Alvaro Ughini Junior
Marcopolo SA
Unidade Ana Rech
Av. Rio Branco, 4889
Caixa Postal 238
95060-650 Caxias do Sul - RS / Brazil

Dear Mr. Ughini:

This responds to your e-mail of May 10, 2002, in which you ask several questions about Federal Motor Vehicle Safety Standard No. 302, "Flammability of Interior Materials." Your questions are addressed below.

By way of background information, the National Highway Traffic Safety Administration (NHTSA) is authorized to issue Federal motor vehicle safety standards that set performance requirements for new motor vehicles and items of motor vehicle equipment. NHTSA does not, however, approve or certify any vehicles or items of equipment. Instead, the Safety Act establishes a "self-certification" process under which each manufacturer is responsible for certifying that its products meet all applicable safety standards.

Vehicle manufacturers certifying compliance with the safety standards are not required to follow the compliance test procedures set forth in the applicable standard. The standards specify the procedures NHTSA would use in compliance testing. However, vehicle manufacturers must exercise reasonable care in certifying that their products meet applicable standards. It may be simplest for a manufacturer to establish that it exercised "reasonable care" if the manufacturer has conducted testing that strictly followed the compliance test procedures set forth in the standard.

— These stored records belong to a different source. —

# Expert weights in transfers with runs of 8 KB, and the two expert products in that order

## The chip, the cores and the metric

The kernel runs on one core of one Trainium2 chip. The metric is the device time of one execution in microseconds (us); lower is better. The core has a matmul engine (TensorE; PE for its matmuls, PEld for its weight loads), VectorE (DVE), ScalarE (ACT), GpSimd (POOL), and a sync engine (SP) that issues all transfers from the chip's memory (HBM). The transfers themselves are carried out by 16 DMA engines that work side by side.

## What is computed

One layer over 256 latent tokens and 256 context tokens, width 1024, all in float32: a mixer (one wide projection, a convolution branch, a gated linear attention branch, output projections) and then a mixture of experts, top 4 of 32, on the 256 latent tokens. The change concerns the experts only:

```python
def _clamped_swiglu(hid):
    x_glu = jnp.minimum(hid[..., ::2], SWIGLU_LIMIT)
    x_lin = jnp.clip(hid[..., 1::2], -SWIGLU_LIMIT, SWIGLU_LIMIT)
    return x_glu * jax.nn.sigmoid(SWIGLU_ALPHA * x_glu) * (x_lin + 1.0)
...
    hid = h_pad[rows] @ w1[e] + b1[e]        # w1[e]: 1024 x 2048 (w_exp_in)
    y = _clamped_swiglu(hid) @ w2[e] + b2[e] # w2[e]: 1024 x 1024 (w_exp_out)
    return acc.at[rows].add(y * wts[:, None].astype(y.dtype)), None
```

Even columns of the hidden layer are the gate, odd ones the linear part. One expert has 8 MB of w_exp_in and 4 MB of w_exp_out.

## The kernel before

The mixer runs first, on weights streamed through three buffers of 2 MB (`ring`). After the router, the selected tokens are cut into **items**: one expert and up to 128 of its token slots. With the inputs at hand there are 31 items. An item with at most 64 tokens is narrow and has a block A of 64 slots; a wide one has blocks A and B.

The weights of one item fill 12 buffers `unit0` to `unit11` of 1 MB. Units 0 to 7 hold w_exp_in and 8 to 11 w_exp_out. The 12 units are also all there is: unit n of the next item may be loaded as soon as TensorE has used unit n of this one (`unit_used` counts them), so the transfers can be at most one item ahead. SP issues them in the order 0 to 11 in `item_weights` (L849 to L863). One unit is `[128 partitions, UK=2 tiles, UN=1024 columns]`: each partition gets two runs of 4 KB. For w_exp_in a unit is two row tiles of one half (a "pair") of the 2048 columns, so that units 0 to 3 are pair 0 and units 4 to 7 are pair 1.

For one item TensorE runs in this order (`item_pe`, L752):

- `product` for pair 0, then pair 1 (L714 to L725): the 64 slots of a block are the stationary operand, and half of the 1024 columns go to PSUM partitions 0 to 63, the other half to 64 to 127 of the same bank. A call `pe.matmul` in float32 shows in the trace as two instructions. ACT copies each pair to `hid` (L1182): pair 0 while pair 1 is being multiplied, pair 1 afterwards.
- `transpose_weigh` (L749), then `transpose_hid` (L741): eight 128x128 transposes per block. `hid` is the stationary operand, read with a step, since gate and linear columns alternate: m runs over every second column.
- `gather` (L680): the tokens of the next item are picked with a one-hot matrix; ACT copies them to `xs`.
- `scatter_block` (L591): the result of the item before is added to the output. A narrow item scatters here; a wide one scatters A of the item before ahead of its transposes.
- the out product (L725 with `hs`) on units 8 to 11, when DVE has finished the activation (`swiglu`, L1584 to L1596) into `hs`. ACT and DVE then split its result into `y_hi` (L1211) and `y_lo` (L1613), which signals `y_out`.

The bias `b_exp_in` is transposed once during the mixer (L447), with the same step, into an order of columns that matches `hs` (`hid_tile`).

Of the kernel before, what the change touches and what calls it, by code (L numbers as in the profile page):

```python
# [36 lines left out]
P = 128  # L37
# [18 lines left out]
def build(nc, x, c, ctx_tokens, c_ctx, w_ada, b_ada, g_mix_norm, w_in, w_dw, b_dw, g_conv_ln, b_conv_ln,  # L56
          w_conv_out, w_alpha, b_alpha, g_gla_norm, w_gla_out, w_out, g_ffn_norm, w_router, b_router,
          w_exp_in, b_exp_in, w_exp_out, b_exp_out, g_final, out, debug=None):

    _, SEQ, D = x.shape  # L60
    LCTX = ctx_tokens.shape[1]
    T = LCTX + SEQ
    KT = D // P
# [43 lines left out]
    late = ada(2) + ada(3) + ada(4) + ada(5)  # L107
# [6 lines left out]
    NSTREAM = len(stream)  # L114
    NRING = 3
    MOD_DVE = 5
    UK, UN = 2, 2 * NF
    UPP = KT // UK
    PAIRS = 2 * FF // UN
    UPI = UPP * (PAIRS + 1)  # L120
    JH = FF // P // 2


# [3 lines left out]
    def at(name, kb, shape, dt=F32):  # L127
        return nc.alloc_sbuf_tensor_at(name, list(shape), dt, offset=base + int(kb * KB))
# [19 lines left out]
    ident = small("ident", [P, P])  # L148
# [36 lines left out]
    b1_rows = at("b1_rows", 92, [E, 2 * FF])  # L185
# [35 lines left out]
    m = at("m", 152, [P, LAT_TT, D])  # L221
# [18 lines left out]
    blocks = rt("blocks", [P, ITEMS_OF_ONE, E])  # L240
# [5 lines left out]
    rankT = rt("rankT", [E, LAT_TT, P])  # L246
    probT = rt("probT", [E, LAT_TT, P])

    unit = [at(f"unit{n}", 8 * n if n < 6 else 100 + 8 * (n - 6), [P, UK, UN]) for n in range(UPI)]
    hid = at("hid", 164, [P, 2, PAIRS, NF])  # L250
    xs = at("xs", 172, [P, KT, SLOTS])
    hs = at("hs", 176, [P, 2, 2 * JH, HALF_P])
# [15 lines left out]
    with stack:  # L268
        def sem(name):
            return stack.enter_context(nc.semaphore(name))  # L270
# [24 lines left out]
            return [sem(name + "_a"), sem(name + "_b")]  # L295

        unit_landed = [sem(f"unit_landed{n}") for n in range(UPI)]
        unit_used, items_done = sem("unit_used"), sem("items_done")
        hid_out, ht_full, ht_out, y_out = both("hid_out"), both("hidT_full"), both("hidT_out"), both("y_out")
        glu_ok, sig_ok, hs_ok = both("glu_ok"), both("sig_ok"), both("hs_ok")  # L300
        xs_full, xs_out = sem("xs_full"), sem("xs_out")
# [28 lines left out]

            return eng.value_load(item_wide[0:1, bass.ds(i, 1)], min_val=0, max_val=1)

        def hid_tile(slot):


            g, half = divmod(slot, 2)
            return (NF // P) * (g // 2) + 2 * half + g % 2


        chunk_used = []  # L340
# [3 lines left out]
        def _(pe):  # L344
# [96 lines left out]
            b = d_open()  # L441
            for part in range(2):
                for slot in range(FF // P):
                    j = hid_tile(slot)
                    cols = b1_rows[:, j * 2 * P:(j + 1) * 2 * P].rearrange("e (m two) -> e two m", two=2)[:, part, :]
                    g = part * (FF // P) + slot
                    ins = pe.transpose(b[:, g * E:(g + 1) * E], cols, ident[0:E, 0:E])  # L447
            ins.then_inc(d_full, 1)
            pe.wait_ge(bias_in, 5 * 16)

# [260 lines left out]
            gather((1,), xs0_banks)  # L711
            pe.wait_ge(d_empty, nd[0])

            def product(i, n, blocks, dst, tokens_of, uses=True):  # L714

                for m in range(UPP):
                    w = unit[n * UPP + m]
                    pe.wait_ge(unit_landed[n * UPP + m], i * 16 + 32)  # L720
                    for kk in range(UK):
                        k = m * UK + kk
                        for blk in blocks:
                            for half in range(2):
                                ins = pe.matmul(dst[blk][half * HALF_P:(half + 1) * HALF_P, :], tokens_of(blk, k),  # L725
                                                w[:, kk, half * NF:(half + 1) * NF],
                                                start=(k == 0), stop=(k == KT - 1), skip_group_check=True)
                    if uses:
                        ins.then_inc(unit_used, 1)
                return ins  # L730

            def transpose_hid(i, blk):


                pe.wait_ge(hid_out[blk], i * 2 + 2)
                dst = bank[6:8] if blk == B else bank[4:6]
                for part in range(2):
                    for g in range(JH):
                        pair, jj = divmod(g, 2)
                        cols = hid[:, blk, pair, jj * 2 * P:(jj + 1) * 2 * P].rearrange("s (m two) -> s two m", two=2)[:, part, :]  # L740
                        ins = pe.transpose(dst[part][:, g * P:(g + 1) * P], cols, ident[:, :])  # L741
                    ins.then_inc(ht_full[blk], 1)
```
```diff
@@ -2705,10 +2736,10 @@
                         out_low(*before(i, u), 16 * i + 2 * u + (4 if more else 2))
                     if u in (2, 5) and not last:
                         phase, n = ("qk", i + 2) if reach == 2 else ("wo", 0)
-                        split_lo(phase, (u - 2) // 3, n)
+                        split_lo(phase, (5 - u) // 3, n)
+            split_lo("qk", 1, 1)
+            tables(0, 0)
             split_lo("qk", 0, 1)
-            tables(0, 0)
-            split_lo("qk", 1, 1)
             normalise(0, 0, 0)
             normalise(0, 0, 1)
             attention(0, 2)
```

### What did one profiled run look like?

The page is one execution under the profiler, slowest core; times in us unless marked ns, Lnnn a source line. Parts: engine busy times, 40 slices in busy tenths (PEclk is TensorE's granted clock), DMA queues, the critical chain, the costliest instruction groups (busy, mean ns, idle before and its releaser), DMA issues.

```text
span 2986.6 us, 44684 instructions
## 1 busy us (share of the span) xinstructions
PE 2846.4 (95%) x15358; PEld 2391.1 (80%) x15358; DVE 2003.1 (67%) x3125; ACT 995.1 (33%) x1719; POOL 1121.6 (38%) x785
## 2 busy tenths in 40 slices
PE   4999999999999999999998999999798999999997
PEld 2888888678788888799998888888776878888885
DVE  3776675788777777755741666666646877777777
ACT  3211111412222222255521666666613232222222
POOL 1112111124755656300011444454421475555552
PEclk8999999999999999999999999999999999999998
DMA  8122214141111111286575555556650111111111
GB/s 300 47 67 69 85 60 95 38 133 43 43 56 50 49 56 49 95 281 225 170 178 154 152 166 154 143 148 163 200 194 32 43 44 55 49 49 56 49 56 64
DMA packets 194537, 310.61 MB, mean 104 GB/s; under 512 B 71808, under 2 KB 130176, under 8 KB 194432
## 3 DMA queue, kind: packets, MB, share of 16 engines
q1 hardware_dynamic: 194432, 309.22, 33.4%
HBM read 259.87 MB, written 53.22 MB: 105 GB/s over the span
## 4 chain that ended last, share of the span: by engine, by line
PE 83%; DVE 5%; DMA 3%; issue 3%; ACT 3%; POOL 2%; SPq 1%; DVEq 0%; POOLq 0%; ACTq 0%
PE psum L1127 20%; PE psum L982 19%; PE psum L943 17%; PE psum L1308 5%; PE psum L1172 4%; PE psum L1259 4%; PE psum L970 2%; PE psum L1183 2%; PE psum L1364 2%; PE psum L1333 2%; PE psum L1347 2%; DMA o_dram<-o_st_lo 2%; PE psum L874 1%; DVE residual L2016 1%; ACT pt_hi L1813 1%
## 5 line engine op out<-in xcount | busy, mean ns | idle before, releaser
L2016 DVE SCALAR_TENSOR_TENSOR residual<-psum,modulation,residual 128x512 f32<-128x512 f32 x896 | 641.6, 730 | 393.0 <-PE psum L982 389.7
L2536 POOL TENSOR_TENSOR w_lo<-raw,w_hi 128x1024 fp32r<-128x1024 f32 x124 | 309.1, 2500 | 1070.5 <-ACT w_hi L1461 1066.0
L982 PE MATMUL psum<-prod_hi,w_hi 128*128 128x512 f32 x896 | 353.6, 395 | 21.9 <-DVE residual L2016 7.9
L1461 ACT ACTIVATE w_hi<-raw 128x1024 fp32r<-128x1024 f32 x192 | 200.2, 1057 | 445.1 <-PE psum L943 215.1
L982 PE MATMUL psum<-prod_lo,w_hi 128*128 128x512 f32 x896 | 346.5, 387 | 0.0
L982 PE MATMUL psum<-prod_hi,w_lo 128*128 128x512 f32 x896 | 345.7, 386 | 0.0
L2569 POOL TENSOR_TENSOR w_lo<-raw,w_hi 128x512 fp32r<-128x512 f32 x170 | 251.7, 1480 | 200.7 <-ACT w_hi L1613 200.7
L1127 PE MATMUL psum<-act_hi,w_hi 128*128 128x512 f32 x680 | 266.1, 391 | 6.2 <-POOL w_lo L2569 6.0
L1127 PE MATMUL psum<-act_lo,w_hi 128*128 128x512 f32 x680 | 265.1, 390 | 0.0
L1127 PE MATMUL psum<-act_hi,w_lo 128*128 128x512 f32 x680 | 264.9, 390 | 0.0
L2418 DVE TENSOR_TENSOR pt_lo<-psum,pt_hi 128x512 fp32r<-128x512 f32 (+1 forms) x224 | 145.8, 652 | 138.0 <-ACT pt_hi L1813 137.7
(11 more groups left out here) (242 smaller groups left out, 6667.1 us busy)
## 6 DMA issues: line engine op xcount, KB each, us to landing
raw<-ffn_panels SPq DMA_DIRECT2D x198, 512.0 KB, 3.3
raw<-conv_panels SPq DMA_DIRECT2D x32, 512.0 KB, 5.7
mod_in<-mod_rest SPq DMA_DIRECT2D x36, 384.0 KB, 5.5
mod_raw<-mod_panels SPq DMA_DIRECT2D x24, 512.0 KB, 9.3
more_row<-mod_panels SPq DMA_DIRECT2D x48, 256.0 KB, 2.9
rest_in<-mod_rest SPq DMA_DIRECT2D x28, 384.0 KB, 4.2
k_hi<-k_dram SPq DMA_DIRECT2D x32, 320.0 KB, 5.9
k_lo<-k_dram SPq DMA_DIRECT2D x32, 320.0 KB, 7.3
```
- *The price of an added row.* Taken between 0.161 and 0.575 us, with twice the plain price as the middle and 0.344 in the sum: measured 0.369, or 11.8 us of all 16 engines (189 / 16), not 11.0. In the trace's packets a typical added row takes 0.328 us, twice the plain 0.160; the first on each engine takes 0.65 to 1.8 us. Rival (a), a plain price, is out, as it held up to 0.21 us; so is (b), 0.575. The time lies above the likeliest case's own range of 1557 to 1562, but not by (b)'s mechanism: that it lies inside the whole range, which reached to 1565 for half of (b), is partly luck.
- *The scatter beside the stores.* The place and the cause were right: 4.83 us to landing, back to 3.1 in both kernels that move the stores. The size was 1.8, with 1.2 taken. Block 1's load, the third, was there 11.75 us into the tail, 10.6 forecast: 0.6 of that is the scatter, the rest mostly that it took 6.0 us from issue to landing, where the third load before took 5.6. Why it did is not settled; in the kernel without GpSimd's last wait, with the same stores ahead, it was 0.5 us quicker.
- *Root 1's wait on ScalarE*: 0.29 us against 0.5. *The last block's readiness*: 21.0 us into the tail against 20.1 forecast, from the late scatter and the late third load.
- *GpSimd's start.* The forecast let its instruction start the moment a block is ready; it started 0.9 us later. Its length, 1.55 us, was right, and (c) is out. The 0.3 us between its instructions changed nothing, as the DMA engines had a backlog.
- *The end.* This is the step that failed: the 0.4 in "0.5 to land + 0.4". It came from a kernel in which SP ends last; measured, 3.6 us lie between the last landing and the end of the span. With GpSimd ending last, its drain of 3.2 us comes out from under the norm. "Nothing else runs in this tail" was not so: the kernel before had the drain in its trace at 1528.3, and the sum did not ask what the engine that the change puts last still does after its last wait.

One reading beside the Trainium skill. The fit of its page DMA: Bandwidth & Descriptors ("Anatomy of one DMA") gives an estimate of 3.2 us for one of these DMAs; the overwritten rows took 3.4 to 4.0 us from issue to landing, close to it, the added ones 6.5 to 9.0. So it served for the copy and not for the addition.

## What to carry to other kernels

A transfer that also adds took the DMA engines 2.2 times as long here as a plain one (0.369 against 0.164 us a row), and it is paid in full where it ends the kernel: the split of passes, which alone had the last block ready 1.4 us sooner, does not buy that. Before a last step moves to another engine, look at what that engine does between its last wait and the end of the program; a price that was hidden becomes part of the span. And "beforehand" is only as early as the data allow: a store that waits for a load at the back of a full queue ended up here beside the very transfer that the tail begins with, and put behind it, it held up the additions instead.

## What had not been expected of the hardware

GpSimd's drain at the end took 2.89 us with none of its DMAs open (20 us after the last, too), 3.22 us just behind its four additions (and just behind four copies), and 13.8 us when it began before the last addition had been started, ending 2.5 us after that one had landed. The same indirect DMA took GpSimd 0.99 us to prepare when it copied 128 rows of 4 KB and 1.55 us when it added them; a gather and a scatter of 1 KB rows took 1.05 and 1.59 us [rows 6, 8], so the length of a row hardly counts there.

However, "reasonable care" might also be shown using modified test procedures if the manufacturer could demonstrate that the modifications were not likely to have had a significant impact on the test results. In addition, it might be possible to show "reasonable care" using engineering analyses, computer simulations, and the like.

Standard No. 302, like other standards, specifies the procedure NHTSA would use in compliance testing. The agency may test any material subject to Standard No. 302 in any way specified by the standard.

If NHTSA testing shows that an apparent noncompliance exists with a vehicle or item of equipment, the agency asks the manufacturer to show the basis for its certification that the vehicle or item of equipment complies with Standard No. 302. If there is a noncompliance, the manufacturer must conduct a recall campaign to remedy the problem, without charge.

In addition, the manufacturer is subject to civil penalties unless it can establish that it exercised reasonable care in the design and manufacture of the product and in the checks (through actual testing, computer simulation, engineering analyses, or other means) to ensure compliance, but nevertheless did not have reason to know that the vehicle or item of equipment did not comply with Standard No. 302. Please note that, while the exercise of "reasonable care" may relieve a manufacturer of liability for civil penalties in connection with the manufacture and sale of noncomplying vehicles, it does not relieve a manufacturer of the responsibility to discontinue sales of vehicles or notify purchasers of the noncompliance and remedy the noncompliance without charge to the purchasers, if either the manufacturer or this agency determines that vehicles do not comply with all applicable safety standards.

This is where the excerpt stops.